Germany: WASG national congress – shift to the right

AMID THREATS by part of the national leadership to split away, last
weekend’s national congress of the WASG* (Election Alternative for Work
and Social Justice) agreed to unify with the Linkspartei.PDS (L.PDS, Left
Party/PDS – the former East German ‘Communists’) and to take measures
against the Berlin WASG if it went ahead and ran its own list of
candidates in next September’s regional election.

Robert Bechert, CWI, Berlin

The congress met against a background of increasingly open threats by
leading WASG members to leave the party if they did not get their way.
The leading group around former SPD government minister Oskar Lafontaine
were determined to defeat opposition to their watering down of the WASG’s
founding principles in order to secure a quick fusion with the L.PDS.

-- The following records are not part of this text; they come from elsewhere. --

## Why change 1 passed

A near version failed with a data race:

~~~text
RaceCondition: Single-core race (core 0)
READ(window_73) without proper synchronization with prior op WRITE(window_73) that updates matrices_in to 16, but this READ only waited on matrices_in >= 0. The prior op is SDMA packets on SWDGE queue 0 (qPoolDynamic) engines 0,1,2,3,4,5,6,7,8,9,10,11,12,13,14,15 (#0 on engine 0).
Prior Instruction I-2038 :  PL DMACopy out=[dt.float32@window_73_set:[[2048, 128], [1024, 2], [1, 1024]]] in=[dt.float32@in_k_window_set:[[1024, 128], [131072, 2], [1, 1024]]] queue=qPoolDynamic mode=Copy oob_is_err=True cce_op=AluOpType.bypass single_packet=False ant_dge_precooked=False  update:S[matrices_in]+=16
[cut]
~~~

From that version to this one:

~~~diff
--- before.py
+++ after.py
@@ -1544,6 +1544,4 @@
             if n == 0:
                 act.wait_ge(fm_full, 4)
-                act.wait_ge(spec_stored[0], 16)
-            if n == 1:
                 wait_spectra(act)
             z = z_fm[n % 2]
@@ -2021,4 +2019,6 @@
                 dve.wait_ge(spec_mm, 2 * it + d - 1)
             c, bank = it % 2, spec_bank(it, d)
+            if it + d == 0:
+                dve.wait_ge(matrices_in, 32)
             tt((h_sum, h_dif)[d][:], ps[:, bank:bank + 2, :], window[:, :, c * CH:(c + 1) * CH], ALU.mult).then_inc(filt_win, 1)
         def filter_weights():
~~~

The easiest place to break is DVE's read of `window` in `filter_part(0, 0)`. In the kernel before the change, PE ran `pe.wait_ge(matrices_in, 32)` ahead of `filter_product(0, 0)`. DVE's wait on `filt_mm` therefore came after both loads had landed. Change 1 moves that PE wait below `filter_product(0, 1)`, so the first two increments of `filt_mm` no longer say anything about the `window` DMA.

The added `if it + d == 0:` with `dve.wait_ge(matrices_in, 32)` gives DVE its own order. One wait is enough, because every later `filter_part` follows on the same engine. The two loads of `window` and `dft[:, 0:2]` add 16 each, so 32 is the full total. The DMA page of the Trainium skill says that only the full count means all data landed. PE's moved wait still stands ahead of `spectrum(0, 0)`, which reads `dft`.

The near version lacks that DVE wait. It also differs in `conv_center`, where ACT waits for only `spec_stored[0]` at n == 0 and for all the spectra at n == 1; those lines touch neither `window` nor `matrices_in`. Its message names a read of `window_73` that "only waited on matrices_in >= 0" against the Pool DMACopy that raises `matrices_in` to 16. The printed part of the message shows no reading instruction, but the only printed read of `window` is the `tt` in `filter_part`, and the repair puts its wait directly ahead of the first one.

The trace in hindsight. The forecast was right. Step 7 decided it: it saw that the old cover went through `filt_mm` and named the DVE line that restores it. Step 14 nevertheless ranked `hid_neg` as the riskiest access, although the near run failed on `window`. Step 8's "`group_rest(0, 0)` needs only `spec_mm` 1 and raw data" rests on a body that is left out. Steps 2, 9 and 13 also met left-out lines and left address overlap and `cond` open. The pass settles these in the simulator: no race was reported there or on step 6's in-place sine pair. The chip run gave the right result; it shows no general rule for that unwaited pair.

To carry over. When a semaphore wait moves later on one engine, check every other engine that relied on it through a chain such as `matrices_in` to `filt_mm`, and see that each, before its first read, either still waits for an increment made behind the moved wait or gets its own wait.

The central point of debate came around the question of Berlin. This
is because since 2001 the Berlin city government has been run by a SPD
and L.PDS coalition that has cut living standards.

This city coalition broke away from national wage agreements in order
to cut wages and increase hours, and has carried out widespread
privatisations and many social cuts. In this situation the Berlin WASG
decided that it was impossible to run a joint list with the L.PDS unless
it changed its position.

This decision of the Berlin WASG has been under continuous attack from
the national WASG leadership as threatening its unification plan. Members
of Socialist Alternative (SAV; the CWI in Germany) have played an
important part in the Berlin WASG adopting this principled anti-cuts
position and consequently have themselves been threatened by the WASG
leadership.

Nationally the media has heavily followed the debate that has been
presented as being between Lafontaine, the L.PDS leaders and the
Trotskyist Lucy Redler, the SAV member elected as the top Berlin WASG
candidate for September’s election.

From the congress’s opening the WASG leadership stressed that only a
fusion with the L.PDS could provide a way forward, without any real
political discussion on what a new party should stand for.

Manoeuvres

This actually ignored reality. The 2,200,000 increase in the "left"
vote between the 2002 and 2005 Bundestag elections was overwhelmingly due
to the WASG’s formation and then Lafontaine joining the WASG shortly
before the election.

On its own the L.PDS has drifted between stagnation at best and
decline. But, because Lafontaine played an important part in securing the
left’s 8.7% vote last September, the split threats by his supporters had
a big impact in the WASG congress.

Despite this pressure at least a third of the congress delegates
supported the Berlin WASG’s decision to stand independently. A resolution
moved by the most left-wing members of the WASG executive calling for a
"fundamental change of course in party building" and opposing any
"administrative measures" was only defeated by 156 votes to 143, even
after Lafontaine intervened.

The closeness of this vote clearly alarmed the right wing who, fully
supported by Linksruck (the group linked to the British SWP), then moved
to change the original order of voting to ensure that their resolution
was taken before a "soft left" motion that opposed both the Berlin WASG’s
position and any "administrative measures" against Berlin.

However a number of delegates, frustrated by this defeat, left the
congress and thereby allowed the right wing a bigger margin of victory in
later votes; although they never won an absolute majority of delegates.

The WASG congress’s decisions are a dangerous development. It is clear
that the WASG right wing are not really interested in building a mass
membership party and, in their drive for unity on any basis with the
L.PDS, are prepared to accept participating in governments that carry out
social cuts.

It seems likely that there will now be a drive to unify the parties
earlier than the original 2007 target and that possibly the leadership
will attempt to exclude from the new party at least some of their
opponents. On such a basis the medium term future of such a party is open
to question.

* WASG is the new left-wing political formation formally launched in
January 2005. It was established in opposition to the neo-liberal attacks
of the then social democratic party (SPD) government and the bosses.

It is a broad anti-neo-liberal electoral alternative which contains a
variety of political currents. The Socialist Party’s counterpart in
Germany, Socialist Alternative (SAV), actively participates in WASG.